◆ Work instructions:
The job is to find each line of the records below that includes the word "TAIL" and copy it.

(Records drawn from a dataset)

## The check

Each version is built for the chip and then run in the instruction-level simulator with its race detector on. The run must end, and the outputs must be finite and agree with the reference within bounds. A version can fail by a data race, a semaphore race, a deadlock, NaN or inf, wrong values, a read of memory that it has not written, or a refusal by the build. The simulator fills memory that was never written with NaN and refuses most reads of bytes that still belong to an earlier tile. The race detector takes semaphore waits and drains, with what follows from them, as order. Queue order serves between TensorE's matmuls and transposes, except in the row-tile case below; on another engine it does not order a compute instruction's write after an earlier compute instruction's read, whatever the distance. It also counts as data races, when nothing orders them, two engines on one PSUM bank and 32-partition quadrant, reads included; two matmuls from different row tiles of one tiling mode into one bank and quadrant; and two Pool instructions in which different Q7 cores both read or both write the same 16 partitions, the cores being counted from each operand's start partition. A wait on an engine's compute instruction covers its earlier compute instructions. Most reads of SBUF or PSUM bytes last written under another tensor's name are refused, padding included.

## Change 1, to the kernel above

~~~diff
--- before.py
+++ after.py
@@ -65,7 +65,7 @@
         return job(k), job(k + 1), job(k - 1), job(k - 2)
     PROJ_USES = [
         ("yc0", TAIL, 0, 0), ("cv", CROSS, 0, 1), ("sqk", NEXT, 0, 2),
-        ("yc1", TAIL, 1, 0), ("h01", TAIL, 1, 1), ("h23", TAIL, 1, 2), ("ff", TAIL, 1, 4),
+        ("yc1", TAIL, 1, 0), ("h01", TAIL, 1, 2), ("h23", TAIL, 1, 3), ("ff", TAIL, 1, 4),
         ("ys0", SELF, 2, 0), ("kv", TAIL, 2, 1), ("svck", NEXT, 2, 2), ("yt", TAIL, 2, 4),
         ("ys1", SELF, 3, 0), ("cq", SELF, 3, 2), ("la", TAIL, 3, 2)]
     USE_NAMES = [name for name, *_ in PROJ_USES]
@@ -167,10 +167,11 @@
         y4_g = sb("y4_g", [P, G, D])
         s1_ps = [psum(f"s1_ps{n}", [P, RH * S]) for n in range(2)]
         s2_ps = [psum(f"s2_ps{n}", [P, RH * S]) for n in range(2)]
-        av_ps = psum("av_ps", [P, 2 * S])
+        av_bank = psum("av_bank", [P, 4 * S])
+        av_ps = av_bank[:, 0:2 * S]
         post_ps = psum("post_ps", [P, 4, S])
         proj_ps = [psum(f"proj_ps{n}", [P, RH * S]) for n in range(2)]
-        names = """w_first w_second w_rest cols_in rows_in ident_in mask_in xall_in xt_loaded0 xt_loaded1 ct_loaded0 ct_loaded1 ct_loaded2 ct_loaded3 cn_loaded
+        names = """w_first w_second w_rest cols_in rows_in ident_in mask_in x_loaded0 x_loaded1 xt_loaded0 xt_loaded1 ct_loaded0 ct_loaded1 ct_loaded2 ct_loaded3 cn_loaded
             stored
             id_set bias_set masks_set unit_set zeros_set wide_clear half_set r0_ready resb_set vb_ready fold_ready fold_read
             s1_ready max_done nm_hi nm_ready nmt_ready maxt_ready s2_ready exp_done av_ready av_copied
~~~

◆ Response to this task:
         ("yc0", TAIL, 0, 0), ("cv", CROSS, 0, 1), ("sqk", NEXT, 0, 2),
-        ("yc1", TAIL, 1, 0), ("h01", TAIL, 1, 1), ("h23", TAIL, 1, 2), ("ff", TAIL, 1, 4),
+        ("yc1", TAIL, 1, 0), ("h01", TAIL, 1, 2), ("h23", TAIL, 1, 3), ("ff", TAIL, 1, 4),
         ("ys0", SELF, 2, 0), ("kv", TAIL, 2, 1), ("svck", NEXT, 2, 2), ("yt", TAIL, 2, 4),
         ("ys1", SELF, 3, 0), ("cq", SELF, 3, 2), ("la", TAIL, 3, 2)]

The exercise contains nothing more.